• _Task item_: Across the entries below, tally every line that holds the string "copies" and reply with the number only.
··· Provided records ···
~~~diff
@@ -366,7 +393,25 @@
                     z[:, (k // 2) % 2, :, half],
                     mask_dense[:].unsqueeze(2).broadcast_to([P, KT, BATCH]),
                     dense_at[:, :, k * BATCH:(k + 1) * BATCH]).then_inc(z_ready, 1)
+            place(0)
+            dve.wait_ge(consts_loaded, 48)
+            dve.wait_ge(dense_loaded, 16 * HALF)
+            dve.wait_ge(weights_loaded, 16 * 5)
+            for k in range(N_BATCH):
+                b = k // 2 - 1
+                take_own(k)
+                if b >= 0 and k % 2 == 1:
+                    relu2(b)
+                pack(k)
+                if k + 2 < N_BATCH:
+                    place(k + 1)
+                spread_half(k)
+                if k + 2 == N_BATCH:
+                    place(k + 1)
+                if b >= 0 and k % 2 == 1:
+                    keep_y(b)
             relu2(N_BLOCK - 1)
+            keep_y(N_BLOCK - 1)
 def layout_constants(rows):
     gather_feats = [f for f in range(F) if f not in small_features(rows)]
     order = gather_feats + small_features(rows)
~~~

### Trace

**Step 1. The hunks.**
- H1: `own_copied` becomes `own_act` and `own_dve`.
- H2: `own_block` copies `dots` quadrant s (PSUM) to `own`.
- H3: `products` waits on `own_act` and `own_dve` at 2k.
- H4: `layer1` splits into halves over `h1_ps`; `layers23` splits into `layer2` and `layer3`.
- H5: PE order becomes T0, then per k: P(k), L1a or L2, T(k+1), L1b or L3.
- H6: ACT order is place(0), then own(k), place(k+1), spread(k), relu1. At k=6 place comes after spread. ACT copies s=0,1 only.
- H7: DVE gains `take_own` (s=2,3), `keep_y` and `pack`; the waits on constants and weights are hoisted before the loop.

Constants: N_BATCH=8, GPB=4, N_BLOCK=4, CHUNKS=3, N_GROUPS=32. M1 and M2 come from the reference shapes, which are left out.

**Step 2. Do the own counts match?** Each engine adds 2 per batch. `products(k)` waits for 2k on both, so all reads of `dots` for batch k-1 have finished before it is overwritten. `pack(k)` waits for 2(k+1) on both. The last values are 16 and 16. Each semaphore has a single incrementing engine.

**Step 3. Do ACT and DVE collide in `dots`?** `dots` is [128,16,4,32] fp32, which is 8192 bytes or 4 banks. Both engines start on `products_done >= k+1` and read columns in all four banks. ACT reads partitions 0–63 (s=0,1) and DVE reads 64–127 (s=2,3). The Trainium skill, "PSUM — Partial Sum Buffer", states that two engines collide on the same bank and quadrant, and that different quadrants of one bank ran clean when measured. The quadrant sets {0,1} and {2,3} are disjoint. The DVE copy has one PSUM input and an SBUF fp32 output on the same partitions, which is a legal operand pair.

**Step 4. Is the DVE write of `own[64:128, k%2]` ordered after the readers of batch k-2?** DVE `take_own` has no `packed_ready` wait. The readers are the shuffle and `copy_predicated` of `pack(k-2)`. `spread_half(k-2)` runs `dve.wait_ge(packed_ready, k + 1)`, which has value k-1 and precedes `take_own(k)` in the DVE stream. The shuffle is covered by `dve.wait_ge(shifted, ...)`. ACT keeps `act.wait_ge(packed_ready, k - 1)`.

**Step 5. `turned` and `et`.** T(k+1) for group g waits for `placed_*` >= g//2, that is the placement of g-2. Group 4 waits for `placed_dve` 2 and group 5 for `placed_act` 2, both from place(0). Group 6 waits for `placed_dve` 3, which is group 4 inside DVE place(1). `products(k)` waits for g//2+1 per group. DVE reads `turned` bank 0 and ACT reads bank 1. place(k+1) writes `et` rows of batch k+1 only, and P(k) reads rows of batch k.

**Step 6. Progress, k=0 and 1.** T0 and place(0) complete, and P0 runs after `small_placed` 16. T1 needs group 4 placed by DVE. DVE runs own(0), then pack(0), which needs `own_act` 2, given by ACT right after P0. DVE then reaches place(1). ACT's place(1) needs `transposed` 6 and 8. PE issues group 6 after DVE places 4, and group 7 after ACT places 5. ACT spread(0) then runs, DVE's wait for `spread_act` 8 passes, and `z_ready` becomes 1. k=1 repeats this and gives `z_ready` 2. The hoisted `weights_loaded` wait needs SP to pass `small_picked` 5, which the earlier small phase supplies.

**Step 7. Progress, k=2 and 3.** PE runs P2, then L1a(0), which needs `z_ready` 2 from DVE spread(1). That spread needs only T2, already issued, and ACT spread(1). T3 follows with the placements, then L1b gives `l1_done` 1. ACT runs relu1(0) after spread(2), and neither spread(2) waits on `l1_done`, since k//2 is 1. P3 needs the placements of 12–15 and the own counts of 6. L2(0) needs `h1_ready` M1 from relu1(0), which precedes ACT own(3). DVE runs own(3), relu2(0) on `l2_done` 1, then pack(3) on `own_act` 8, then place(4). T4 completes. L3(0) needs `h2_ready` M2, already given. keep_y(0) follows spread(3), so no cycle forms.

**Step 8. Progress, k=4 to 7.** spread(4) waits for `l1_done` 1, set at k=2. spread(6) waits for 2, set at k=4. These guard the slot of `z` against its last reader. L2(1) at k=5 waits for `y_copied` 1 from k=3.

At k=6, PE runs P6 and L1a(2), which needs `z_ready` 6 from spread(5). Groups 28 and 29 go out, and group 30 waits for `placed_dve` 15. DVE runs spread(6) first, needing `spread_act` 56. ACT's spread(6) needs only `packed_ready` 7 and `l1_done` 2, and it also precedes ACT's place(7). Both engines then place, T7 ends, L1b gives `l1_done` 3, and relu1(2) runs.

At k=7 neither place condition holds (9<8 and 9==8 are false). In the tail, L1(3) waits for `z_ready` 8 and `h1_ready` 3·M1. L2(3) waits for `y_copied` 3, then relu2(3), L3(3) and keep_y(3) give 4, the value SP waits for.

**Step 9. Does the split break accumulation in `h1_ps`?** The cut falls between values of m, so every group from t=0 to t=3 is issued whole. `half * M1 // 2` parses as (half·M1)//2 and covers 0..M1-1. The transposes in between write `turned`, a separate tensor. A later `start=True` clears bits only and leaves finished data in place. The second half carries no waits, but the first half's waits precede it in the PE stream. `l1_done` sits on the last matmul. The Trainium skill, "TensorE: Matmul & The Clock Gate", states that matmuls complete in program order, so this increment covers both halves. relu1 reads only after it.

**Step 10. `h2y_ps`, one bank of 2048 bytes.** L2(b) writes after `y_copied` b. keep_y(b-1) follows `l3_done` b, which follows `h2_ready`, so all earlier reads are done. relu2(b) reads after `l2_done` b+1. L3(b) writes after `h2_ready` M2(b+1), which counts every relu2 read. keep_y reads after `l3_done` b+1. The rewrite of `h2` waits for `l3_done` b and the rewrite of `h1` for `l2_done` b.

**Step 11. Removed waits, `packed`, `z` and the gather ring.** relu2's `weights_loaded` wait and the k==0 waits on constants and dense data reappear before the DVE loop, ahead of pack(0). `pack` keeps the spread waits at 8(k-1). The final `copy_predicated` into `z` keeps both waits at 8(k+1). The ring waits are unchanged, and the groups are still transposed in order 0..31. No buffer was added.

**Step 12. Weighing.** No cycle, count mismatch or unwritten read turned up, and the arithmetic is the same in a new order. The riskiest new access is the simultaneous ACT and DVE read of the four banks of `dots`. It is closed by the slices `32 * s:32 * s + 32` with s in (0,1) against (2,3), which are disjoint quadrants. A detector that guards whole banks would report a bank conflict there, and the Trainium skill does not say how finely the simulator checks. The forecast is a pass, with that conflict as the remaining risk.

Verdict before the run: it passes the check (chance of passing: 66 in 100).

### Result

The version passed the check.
···
• _Response area_: 2